The Mandatory World Tour (renamed The Return of the Mandatory World Tour in later legs) was the 12th concert tour by American recording artist, "Weird Al" Yankovic. Launched in 2015, the tour supports the singer's 14th studio album, Mandatory Fun (2014). Running for two years, the tour played nearly 200 shows in North America, Europe and Australasia.

== Background ==
Yankovic announced the tour in January 2015 via his Twitter account. The tweet featured a 30-second ad, styled as a propaganda film, calling the show, "the greatest musical spectacle ever seen". The tour predominately played in the United States, with a handful of dates in Canada, Europe, Australia and New Zealand. Along with standalone gigs, Yankovic also played music festivals, state and county fairs. At the end of 2015, the tour placed 122nd on Pollstar's annual year end list, earning 8.2 million. In 2016, the singer added additional shows marked as the "Return of the Mandatory World Tour". Yankovic remarked many fans were upset that he didn't play certain territories, stating: "They forgot the show was mandatory". The shows in 2016 placed 159th on Pollstar's annual year end list, making $7.1 million, bringing the total earned to $15.3 million.

==Critical reception==
Along with its commercial success, the tour received praise from critics and spectators of the concerts.

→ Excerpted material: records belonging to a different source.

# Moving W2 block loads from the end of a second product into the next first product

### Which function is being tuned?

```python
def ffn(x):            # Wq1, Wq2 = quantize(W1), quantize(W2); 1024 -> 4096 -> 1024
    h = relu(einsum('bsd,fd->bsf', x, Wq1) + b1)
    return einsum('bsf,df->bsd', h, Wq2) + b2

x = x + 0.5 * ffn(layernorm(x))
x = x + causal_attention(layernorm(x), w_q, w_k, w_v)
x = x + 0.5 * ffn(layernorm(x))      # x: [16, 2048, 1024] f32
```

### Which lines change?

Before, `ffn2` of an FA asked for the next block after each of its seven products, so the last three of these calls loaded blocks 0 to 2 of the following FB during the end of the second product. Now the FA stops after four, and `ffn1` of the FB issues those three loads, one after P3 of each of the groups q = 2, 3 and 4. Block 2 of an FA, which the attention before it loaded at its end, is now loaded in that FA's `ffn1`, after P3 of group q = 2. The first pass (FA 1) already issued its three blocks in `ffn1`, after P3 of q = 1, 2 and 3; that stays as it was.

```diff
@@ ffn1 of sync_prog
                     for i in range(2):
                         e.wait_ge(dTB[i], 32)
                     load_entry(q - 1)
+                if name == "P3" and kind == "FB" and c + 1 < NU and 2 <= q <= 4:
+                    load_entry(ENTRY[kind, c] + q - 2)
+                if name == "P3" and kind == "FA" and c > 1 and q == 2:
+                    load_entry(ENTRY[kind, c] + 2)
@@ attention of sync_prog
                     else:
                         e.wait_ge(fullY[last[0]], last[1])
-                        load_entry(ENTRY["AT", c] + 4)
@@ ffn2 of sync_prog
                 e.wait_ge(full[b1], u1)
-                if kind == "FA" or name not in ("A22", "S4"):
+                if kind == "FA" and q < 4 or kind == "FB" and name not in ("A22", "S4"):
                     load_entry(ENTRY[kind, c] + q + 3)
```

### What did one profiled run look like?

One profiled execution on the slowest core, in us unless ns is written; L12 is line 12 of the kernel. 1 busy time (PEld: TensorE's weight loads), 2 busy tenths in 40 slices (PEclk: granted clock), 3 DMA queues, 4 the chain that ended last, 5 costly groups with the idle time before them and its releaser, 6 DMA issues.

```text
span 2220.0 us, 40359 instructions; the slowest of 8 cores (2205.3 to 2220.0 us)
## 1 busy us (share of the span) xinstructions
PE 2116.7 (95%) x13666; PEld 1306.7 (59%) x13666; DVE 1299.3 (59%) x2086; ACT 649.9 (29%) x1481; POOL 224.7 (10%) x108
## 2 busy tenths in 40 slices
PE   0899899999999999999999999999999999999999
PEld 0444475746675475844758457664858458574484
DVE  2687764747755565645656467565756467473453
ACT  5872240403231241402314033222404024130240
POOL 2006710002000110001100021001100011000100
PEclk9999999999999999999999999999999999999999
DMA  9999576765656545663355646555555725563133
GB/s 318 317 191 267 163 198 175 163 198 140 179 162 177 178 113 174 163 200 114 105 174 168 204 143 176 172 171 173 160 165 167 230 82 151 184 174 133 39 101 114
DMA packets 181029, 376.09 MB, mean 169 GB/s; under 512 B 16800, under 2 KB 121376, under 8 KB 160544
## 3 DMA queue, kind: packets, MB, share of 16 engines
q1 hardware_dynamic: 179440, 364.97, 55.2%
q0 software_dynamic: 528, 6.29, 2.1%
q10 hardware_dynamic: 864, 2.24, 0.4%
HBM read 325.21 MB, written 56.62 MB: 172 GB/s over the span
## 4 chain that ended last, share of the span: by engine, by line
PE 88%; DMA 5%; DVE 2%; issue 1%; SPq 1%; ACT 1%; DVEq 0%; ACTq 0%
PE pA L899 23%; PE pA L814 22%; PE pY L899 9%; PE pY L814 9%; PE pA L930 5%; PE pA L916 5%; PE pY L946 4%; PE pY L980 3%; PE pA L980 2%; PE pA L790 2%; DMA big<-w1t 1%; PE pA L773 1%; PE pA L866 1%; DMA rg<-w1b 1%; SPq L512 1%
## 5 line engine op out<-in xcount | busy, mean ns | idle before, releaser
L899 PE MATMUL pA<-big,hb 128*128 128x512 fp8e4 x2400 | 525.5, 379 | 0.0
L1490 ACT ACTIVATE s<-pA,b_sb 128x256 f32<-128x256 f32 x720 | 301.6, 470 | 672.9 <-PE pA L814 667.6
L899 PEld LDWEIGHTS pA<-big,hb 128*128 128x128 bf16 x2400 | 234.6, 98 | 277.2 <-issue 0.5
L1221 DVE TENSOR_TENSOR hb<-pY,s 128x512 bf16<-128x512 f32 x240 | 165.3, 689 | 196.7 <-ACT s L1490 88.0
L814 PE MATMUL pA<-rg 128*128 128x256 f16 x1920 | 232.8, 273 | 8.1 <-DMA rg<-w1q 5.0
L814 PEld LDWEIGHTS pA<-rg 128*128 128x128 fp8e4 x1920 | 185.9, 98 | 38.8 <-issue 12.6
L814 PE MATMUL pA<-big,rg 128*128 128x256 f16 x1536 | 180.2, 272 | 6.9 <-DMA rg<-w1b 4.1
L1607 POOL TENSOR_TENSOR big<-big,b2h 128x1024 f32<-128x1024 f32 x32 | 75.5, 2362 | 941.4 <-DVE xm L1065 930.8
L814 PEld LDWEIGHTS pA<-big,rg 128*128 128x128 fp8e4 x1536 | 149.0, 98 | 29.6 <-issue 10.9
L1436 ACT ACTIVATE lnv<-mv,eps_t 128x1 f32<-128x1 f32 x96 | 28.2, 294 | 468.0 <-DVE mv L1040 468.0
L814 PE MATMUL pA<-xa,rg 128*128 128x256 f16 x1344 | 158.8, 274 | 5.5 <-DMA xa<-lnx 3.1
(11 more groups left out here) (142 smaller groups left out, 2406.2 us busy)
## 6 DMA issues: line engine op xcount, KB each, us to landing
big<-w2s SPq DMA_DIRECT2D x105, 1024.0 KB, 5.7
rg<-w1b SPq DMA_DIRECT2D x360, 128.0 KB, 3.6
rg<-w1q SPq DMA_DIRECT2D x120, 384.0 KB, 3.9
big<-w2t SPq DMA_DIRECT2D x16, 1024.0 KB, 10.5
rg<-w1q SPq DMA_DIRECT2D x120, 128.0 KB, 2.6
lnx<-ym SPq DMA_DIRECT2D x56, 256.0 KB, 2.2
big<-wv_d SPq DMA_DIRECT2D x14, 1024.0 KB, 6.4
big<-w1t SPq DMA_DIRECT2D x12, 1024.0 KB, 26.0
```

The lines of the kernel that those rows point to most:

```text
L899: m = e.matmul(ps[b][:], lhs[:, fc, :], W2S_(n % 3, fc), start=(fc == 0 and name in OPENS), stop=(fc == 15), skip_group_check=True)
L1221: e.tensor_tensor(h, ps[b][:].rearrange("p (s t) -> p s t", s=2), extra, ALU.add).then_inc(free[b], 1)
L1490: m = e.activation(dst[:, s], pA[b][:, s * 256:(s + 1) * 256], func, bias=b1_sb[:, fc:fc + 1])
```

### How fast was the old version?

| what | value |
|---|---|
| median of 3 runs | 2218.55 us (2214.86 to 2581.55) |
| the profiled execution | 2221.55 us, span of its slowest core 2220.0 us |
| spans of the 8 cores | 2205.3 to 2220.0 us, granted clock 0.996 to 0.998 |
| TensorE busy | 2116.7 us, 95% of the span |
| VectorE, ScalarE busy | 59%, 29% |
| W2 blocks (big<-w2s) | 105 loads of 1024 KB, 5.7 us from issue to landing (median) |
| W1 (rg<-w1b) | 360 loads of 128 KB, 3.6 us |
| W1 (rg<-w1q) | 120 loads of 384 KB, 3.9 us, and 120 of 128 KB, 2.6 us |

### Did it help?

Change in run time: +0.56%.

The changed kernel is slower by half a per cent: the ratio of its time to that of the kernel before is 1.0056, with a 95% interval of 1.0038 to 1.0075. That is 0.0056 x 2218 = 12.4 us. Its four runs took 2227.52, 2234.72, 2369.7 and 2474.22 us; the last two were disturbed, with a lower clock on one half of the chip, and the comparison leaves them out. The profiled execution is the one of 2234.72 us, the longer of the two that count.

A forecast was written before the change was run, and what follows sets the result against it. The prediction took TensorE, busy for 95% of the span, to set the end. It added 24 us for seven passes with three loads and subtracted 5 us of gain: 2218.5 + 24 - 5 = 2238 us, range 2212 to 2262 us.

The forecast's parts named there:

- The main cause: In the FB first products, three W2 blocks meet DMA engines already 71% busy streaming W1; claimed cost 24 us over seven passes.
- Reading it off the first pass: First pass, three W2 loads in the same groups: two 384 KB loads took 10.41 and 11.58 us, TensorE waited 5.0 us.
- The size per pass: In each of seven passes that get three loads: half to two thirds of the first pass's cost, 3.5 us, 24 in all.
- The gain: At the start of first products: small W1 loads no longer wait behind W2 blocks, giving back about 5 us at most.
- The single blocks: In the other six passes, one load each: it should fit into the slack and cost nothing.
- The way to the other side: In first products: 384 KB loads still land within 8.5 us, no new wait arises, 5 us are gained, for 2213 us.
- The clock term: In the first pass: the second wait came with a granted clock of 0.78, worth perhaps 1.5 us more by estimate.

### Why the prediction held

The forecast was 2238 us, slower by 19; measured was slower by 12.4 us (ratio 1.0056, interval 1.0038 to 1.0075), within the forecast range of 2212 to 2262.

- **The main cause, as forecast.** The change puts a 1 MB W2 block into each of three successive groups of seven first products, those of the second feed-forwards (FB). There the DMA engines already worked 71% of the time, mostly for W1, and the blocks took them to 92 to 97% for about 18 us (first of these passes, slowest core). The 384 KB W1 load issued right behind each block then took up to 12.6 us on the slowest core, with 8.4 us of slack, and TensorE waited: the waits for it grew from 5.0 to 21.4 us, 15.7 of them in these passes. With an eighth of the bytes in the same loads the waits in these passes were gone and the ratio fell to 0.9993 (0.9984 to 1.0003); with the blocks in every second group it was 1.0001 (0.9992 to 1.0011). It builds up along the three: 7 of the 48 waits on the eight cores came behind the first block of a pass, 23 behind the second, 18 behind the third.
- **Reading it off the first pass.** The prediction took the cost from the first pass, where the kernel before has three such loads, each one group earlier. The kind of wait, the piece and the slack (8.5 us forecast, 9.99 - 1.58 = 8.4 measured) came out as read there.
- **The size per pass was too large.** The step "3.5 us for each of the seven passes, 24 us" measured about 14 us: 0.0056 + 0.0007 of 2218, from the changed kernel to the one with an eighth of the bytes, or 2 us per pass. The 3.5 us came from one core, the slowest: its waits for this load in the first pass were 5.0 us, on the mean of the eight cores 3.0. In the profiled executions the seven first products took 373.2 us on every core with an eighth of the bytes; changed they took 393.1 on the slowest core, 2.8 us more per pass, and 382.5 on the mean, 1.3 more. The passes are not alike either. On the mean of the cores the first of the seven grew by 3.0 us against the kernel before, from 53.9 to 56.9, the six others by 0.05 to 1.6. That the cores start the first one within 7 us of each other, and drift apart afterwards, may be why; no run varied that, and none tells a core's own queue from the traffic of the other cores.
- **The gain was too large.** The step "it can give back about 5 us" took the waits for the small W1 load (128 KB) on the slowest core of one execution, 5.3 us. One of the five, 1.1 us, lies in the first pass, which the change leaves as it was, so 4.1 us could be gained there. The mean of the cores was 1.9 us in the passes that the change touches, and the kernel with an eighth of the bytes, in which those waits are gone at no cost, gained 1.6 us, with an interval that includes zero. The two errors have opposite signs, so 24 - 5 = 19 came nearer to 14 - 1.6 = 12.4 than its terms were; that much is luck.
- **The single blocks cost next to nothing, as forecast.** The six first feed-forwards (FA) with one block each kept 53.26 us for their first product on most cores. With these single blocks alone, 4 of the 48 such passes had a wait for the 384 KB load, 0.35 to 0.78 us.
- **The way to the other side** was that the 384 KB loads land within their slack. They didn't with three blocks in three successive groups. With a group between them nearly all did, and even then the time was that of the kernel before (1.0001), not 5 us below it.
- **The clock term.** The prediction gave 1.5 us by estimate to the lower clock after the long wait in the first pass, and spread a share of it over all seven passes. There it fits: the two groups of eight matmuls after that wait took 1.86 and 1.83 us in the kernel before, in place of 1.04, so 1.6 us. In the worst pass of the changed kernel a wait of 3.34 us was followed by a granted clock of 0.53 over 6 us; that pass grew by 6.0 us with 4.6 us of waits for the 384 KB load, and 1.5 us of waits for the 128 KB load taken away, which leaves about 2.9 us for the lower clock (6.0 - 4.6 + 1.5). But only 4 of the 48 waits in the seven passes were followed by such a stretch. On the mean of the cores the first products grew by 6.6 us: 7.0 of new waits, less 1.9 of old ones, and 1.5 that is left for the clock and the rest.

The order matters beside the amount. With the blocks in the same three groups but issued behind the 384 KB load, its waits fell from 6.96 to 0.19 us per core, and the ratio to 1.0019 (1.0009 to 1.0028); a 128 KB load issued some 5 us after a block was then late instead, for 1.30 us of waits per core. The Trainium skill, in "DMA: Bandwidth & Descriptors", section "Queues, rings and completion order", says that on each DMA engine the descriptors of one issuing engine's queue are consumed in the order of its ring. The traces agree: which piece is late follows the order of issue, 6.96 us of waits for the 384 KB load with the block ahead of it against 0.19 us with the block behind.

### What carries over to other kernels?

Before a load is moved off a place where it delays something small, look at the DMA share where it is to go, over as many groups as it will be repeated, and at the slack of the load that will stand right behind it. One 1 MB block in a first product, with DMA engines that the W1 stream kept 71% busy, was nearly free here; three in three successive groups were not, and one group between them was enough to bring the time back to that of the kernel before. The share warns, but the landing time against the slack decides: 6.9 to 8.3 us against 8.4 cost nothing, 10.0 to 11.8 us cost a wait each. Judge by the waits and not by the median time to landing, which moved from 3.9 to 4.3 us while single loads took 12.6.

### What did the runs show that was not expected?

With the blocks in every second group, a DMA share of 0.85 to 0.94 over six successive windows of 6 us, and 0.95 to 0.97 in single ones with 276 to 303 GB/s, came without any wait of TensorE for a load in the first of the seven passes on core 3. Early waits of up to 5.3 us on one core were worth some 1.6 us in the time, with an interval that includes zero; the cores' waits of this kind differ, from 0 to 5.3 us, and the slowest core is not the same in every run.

In Cary, David Menconi (The News & Observer) stated Yankovic makes being funny look easy. He says: "People still turn out for Yankovic because he's incredibly skilled at crafting cultural time-capsules starring himself. He's also about the last word in appealing adolescent silliness; my 16-year-old son came along, and he loved it."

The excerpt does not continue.